*Input material*
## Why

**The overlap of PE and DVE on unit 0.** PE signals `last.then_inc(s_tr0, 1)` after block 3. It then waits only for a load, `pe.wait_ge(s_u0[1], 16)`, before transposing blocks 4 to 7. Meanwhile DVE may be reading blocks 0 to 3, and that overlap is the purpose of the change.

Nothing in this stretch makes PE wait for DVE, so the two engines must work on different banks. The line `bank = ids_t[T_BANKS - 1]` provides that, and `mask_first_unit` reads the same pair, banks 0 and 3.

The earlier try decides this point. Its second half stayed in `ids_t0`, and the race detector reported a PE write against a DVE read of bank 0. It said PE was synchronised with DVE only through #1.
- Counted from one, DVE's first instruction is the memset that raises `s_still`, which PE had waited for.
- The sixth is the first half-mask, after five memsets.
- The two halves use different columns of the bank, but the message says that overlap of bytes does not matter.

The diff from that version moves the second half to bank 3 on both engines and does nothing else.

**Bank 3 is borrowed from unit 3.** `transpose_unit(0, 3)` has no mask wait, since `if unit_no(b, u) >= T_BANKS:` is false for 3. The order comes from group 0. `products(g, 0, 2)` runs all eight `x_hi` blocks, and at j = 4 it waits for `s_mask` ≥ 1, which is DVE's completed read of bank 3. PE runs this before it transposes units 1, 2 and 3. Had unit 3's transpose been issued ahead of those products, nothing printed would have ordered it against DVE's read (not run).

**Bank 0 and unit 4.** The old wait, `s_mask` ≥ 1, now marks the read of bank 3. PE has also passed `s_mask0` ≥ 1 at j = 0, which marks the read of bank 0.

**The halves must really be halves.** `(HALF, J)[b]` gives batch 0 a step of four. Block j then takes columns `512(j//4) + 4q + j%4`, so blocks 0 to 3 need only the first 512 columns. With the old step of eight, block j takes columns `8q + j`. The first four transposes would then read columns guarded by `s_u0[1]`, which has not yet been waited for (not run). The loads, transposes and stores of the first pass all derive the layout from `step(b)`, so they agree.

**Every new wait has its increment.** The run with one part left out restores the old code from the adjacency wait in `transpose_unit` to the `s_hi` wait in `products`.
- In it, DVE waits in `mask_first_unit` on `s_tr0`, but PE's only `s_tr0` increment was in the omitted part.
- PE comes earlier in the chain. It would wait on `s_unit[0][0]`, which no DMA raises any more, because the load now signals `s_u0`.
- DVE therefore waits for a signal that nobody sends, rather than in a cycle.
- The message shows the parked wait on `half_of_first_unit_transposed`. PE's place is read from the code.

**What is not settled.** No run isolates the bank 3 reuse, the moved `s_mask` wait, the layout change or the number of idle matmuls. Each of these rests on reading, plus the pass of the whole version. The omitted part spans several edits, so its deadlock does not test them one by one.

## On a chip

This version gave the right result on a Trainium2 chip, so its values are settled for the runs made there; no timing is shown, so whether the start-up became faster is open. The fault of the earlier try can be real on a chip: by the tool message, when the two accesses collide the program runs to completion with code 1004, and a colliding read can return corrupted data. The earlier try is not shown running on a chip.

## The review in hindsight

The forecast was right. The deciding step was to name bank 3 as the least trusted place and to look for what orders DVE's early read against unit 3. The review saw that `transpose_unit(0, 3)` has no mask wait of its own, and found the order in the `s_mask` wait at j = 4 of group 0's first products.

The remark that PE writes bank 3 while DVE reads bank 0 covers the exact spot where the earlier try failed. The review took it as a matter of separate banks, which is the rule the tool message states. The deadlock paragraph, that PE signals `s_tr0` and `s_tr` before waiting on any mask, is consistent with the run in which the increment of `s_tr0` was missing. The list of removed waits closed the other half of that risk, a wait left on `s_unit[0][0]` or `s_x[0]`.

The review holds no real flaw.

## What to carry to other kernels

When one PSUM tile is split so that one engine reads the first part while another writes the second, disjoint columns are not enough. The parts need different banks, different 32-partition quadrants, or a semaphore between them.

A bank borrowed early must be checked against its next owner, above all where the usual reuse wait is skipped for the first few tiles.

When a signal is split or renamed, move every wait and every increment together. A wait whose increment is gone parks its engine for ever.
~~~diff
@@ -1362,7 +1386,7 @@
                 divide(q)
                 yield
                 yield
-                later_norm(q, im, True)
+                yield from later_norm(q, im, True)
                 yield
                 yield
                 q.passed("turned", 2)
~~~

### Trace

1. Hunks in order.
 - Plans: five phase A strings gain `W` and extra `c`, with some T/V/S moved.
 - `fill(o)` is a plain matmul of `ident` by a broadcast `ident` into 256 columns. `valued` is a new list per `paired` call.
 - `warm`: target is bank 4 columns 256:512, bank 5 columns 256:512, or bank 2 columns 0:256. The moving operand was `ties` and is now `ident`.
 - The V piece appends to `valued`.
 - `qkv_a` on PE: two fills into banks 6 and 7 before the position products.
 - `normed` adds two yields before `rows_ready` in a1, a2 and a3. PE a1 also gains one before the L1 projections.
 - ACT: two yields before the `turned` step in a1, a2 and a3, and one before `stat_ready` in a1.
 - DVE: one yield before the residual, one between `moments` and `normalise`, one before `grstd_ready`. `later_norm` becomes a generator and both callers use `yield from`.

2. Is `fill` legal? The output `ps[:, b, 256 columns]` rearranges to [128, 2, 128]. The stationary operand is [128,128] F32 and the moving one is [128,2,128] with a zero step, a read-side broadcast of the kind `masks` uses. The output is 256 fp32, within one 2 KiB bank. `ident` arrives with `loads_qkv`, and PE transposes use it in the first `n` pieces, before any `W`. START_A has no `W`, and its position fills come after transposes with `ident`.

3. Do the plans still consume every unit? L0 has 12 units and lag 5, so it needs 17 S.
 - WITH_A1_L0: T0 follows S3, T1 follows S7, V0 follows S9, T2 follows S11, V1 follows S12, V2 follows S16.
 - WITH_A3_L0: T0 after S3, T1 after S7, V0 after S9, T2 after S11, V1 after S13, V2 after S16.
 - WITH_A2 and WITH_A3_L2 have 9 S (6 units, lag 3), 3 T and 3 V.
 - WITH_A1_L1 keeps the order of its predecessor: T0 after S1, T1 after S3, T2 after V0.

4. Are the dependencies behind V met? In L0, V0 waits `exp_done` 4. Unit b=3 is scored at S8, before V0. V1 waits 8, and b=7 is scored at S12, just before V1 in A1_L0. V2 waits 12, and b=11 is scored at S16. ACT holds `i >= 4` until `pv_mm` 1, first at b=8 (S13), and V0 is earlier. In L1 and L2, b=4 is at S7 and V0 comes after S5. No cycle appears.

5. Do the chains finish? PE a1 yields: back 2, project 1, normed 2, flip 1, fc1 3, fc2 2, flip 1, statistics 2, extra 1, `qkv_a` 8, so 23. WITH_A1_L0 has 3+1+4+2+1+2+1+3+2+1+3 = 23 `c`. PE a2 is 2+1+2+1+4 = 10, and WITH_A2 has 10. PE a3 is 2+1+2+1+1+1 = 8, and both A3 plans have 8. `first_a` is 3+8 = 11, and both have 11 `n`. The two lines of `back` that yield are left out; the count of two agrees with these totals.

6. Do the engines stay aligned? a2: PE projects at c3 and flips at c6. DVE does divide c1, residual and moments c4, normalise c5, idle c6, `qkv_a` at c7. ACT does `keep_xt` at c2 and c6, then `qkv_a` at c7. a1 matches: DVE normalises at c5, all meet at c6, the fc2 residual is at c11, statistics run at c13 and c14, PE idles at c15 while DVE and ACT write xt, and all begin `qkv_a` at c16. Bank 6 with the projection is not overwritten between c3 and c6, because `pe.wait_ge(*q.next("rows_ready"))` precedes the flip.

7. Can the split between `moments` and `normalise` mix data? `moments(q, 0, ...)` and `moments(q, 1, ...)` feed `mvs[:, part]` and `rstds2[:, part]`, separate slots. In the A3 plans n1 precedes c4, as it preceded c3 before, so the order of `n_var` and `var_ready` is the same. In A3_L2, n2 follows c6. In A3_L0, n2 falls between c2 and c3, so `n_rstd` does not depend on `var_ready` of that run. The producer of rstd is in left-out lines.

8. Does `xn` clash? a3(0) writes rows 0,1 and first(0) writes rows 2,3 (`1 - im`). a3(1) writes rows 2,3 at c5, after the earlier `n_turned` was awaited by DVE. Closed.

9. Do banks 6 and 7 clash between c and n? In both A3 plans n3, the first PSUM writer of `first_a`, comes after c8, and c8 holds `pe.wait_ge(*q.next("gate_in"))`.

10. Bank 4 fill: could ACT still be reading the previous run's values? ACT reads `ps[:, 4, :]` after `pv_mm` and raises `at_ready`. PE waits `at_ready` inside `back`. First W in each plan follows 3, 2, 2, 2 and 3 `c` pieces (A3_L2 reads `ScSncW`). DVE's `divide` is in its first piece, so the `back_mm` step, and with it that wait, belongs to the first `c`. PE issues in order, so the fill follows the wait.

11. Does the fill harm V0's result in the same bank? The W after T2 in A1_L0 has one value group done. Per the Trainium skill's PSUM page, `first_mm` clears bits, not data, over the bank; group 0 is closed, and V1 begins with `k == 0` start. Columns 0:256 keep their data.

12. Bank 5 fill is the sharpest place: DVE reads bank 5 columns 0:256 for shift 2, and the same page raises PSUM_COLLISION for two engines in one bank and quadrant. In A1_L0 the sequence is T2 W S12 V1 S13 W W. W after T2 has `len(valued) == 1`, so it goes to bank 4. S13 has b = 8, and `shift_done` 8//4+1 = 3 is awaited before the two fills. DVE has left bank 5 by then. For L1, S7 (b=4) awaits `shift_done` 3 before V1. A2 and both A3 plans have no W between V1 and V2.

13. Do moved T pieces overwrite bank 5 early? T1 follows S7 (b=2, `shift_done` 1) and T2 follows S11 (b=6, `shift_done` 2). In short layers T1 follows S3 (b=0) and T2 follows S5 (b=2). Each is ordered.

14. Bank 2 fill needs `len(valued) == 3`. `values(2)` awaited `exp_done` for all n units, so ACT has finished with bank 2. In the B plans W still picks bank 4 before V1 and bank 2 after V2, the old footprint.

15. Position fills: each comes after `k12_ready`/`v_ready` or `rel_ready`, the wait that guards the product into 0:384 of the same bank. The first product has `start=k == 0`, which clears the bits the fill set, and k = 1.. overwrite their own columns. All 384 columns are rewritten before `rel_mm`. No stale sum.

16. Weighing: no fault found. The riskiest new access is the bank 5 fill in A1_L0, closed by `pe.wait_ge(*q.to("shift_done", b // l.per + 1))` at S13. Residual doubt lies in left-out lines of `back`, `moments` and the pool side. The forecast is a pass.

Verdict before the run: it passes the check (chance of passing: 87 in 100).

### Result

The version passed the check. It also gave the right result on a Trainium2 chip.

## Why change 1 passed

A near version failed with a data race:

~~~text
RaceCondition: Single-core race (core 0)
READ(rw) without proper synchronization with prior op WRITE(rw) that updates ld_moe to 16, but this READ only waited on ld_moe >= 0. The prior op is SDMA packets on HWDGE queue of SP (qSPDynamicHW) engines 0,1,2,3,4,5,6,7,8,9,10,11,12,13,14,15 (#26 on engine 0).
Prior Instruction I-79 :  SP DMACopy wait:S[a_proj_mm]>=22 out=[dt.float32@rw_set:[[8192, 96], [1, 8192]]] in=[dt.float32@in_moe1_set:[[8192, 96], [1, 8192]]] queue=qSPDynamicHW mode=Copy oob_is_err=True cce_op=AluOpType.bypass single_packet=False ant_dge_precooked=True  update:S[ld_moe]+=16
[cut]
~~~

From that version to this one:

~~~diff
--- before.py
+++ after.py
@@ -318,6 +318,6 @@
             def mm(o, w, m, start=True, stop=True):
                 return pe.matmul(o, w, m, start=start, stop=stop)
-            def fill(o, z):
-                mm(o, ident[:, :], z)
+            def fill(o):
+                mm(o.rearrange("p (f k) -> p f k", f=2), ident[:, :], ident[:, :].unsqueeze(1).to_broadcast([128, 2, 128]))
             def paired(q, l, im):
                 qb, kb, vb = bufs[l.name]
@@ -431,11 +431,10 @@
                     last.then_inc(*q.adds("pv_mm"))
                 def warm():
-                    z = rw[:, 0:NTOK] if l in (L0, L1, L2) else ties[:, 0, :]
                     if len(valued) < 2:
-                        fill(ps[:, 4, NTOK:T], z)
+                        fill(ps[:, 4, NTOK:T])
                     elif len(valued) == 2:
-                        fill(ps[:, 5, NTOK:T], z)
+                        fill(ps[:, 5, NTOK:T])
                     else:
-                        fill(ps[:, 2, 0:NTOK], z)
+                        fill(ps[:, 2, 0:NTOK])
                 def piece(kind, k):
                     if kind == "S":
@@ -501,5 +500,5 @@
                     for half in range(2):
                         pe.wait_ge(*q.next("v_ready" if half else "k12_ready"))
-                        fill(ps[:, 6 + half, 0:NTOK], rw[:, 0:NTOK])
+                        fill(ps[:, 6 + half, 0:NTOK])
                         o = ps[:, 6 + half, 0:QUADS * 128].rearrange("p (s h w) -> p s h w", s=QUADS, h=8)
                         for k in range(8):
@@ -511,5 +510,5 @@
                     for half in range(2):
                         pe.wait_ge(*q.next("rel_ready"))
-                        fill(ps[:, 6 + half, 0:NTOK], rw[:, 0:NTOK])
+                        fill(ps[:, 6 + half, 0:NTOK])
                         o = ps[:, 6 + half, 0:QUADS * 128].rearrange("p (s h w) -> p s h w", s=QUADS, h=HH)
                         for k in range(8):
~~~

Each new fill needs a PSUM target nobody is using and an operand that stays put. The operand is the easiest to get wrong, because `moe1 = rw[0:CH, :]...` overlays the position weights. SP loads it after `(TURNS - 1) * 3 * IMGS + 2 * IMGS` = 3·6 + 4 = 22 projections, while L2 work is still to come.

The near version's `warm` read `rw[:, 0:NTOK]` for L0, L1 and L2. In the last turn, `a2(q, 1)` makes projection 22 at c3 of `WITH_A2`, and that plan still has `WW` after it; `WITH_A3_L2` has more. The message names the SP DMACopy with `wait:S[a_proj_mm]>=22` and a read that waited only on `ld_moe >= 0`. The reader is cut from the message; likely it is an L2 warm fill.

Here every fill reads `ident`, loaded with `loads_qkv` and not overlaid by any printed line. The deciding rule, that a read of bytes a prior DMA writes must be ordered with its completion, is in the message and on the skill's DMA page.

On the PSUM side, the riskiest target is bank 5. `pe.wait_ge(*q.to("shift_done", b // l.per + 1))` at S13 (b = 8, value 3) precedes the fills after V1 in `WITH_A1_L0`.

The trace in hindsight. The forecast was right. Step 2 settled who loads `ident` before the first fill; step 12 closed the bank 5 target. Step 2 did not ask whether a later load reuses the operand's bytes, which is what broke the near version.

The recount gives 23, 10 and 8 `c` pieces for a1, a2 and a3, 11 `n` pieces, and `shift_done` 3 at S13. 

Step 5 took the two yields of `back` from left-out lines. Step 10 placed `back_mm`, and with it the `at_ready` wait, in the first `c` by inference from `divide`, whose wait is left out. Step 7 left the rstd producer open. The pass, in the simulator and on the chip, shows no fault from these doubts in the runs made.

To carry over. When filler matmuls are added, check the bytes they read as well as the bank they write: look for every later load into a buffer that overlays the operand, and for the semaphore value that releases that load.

*Exercise aim*
Among the lines above, return those that hold the word "bits".

*Completed task*
11. Does the fill harm V0's result in the same bank? The W after T2 in A1_L0 has one value group done. Per the Trainium skill's PSUM page, `first_mm` clears bits, not data, over the bank; group 0 is closed, and V1 begins with `k == 0` start. Columns 0:256 keep their data.
15. Position fills: each comes after `k12_ready`/`v_ready` or `rel_ready`, the wait that guards the product into 0:384 of the same bank. The first product has `start=k == 0`, which clears the bits the fill set, and k = 1.. overwrite their own columns. All 384 columns are rewritten before `rel_mm`. No stale sum.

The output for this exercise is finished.